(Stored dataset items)
-------------------------

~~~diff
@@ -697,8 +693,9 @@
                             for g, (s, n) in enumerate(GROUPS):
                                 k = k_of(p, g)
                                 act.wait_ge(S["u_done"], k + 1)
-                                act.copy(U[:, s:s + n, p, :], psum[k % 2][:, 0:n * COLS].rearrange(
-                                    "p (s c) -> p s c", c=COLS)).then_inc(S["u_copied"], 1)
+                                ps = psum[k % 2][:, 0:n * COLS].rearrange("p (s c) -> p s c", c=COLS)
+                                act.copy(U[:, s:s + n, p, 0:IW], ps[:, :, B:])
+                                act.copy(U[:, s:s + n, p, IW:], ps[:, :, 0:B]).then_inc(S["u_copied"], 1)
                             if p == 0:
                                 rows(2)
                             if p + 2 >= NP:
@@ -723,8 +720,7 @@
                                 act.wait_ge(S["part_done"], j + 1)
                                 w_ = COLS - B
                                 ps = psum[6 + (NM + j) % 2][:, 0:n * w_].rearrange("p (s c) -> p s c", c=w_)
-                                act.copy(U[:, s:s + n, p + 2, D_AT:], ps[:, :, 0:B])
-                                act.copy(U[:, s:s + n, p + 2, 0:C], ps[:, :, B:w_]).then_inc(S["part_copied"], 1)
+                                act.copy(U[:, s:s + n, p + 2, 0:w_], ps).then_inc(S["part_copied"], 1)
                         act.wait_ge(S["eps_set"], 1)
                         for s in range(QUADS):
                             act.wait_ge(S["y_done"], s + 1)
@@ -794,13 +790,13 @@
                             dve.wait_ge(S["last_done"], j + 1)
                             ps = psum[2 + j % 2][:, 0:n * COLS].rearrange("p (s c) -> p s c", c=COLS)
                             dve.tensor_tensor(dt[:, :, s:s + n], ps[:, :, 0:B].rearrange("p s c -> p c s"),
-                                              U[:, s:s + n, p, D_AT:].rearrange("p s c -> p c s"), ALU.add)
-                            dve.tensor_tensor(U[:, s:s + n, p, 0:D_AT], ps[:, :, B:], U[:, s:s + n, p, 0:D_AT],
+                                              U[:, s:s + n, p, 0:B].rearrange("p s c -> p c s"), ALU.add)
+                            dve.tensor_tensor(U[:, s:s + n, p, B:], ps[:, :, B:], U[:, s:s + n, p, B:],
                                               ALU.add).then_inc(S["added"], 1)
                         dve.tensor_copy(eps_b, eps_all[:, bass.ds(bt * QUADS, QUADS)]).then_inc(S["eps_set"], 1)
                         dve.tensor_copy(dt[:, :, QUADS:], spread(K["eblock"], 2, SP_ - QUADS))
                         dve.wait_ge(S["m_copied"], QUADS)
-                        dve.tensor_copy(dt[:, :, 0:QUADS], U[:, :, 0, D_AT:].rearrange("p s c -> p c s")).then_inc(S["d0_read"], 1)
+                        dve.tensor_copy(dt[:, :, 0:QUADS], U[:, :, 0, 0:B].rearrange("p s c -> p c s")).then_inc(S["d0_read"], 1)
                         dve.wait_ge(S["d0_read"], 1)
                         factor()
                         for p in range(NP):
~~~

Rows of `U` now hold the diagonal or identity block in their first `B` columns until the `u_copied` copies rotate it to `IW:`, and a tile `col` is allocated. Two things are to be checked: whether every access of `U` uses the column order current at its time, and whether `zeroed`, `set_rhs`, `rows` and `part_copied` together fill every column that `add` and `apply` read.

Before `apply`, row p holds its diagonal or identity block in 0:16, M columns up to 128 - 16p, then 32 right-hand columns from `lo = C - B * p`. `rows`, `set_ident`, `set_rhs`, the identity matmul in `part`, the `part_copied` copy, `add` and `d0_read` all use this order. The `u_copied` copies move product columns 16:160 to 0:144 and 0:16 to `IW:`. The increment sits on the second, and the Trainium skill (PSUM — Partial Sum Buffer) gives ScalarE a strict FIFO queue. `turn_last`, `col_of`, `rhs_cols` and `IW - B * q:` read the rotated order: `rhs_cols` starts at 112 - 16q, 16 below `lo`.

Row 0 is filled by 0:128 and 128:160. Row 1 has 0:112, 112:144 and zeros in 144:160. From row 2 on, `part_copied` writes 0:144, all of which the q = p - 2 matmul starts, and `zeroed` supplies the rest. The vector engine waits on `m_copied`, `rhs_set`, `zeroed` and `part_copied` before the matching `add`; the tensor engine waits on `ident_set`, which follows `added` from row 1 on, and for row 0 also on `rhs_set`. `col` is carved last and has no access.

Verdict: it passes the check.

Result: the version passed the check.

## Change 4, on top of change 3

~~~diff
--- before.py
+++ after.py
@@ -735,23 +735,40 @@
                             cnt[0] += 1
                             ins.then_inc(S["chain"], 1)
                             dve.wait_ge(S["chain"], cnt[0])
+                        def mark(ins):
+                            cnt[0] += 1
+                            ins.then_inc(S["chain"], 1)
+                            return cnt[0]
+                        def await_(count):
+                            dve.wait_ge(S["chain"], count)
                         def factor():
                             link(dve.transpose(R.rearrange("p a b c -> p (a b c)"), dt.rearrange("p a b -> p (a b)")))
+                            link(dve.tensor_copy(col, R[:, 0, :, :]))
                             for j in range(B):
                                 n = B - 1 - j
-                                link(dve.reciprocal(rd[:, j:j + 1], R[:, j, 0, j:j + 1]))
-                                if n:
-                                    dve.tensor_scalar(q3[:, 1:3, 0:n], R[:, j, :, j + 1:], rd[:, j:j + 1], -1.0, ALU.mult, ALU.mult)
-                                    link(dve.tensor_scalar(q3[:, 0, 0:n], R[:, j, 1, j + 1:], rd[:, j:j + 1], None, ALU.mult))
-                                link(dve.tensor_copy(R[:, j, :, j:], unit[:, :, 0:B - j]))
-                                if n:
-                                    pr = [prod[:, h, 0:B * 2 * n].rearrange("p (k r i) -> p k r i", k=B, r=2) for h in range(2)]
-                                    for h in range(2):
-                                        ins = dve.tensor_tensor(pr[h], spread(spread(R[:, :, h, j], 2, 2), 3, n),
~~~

-------------------------

# What to work on
All the records, from start to finish, are to be repeated exactly.

# Output
~~~diff
@@ -697,8 +693,9 @@
                             for g, (s, n) in enumerate(GROUPS):
                                 k = k_of(p, g)
                                 act.wait_ge(S["u_done"], k + 1)
-                                act.copy(U[:, s:s + n, p, :], psum[k % 2][:, 0:n * COLS].rearrange(
-                                    "p (s c) -> p s c", c=COLS)).then_inc(S["u_copied"], 1)
+                                ps = psum[k % 2][:, 0:n * COLS].rearrange("p (s c) -> p s c", c=COLS)
+                                act.copy(U[:, s:s + n, p, 0:IW], ps[:, :, B:])
+                                act.copy(U[:, s:s + n, p, IW:], ps[:, :, 0:B]).then_inc(S["u_copied"], 1)
                             if p == 0:
                                 rows(2)
                             if p + 2 >= NP:
@@ -723,8 +720,7 @@
                                 act.wait_ge(S["part_done"], j + 1)
                                 w_ = COLS - B
                                 ps = psum[6 + (NM + j) % 2][:, 0:n * w_].rearrange("p (s c) -> p s c", c=w_)
-                                act.copy(U[:, s:s + n, p + 2, D_AT:], ps[:, :, 0:B])
-                                act.copy(U[:, s:s + n, p + 2, 0:C], ps[:, :, B:w_]).then_inc(S["part_copied"], 1)
+                                act.copy(U[:, s:s + n, p + 2, 0:w_], ps).then_inc(S["part_copied"], 1)
                         act.wait_ge(S["eps_set"], 1)
                         for s in range(QUADS):
                             act.wait_ge(S["y_done"], s + 1)
@@ -794,13 +790,13 @@
                             dve.wait_ge(S["last_done"], j + 1)
                             ps = psum[2 + j % 2][:, 0:n * COLS].rearrange("p (s c) -> p s c", c=COLS)
                             dve.tensor_tensor(dt[:, :, s:s + n], ps[:, :, 0:B].rearrange("p s c -> p c s"),
-                                              U[:, s:s + n, p, D_AT:].rearrange("p s c -> p c s"), ALU.add)
-                            dve.tensor_tensor(U[:, s:s + n, p, 0:D_AT], ps[:, :, B:], U[:, s:s + n, p, 0:D_AT],
+                                              U[:, s:s + n, p, 0:B].rearrange("p s c -> p c s"), ALU.add)
+                            dve.tensor_tensor(U[:, s:s + n, p, B:], ps[:, :, B:], U[:, s:s + n, p, B:],
                                               ALU.add).then_inc(S["added"], 1)
                         dve.tensor_copy(eps_b, eps_all[:, bass.ds(bt * QUADS, QUADS)]).then_inc(S["eps_set"], 1)
                         dve.tensor_copy(dt[:, :, QUADS:], spread(K["eblock"], 2, SP_ - QUADS))
                         dve.wait_ge(S["m_copied"], QUADS)
-                        dve.tensor_copy(dt[:, :, 0:QUADS], U[:, :, 0, D_AT:].rearrange("p s c -> p c s")).then_inc(S["d0_read"], 1)
+                        dve.tensor_copy(dt[:, :, 0:QUADS], U[:, :, 0, 0:B].rearrange("p s c -> p c s")).then_inc(S["d0_read"], 1)
                         dve.wait_ge(S["d0_read"], 1)
                         factor()
                         for p in range(NP):
~~~

Rows of `U` now hold the diagonal or identity block in their first `B` columns until the `u_copied` copies rotate it to `IW:`, and a tile `col` is allocated. Two things are to be checked: whether every access of `U` uses the column order current at its time, and whether `zeroed`, `set_rhs`, `rows` and `part_copied` together fill every column that `add` and `apply` read.

Before `apply`, row p holds its diagonal or identity block in 0:16, M columns up to 128 - 16p, then 32 right-hand columns from `lo = C - B * p`. `rows`, `set_ident`, `set_rhs`, the identity matmul in `part`, the `part_copied` copy, `add` and `d0_read` all use this order. The `u_copied` copies move product columns 16:160 to 0:144 and 0:16 to `IW:`. The increment sits on the second, and the Trainium skill (PSUM — Partial Sum Buffer) gives ScalarE a strict FIFO queue. `turn_last`, `col_of`, `rhs_cols` and `IW - B * q:` read the rotated order: `rhs_cols` starts at 112 - 16q, 16 below `lo`.

Row 0 is filled by 0:128 and 128:160. Row 1 has 0:112, 112:144 and zeros in 144:160. From row 2 on, `part_copied` writes 0:144, all of which the q = p - 2 matmul starts, and `zeroed` supplies the rest. The vector engine waits on `m_copied`, `rhs_set`, `zeroed` and `part_copied` before the matching `add`; the tensor engine waits on `ident_set`, which follows `added` from row 1 on, and for row 0 also on `rhs_set`. `col` is carved last and has no access.

Verdict: it passes the check.

Result: the version passed the check.

## Change 4, on top of change 3

~~~diff
--- before.py
+++ after.py
@@ -735,23 +735,40 @@
                             cnt[0] += 1
                             ins.then_inc(S["chain"], 1)
                             dve.wait_ge(S["chain"], cnt[0])
+                        def mark(ins):
+                            cnt[0] += 1
+                            ins.then_inc(S["chain"], 1)
+                            return cnt[0]
+                        def await_(count):
+                            dve.wait_ge(S["chain"], count)
                         def factor():
                             link(dve.transpose(R.rearrange("p a b c -> p (a b c)"), dt.rearrange("p a b -> p (a b)")))
+                            link(dve.tensor_copy(col, R[:, 0, :, :]))
                             for j in range(B):
                                 n = B - 1 - j
-                                link(dve.reciprocal(rd[:, j:j + 1], R[:, j, 0, j:j + 1]))
-                                if n:
-                                    dve.tensor_scalar(q3[:, 1:3, 0:n], R[:, j, :, j + 1:], rd[:, j:j + 1], -1.0, ALU.mult, ALU.mult)
-                                    link(dve.tensor_scalar(q3[:, 0, 0:n], R[:, j, 1, j + 1:], rd[:, j:j + 1], None, ALU.mult))
-                                link(dve.tensor_copy(R[:, j, :, j:], unit[:, :, 0:B - j]))
-                                if n:
-                                    pr = [prod[:, h, 0:B * 2 * n].rearrange("p (k r i) -> p k r i", k=B, r=2) for h in range(2)]
-                                    for h in range(2):
-                                        ins = dve.tensor_tensor(pr[h], spread(spread(R[:, :, h, j], 2, 2), 3, n),
~~~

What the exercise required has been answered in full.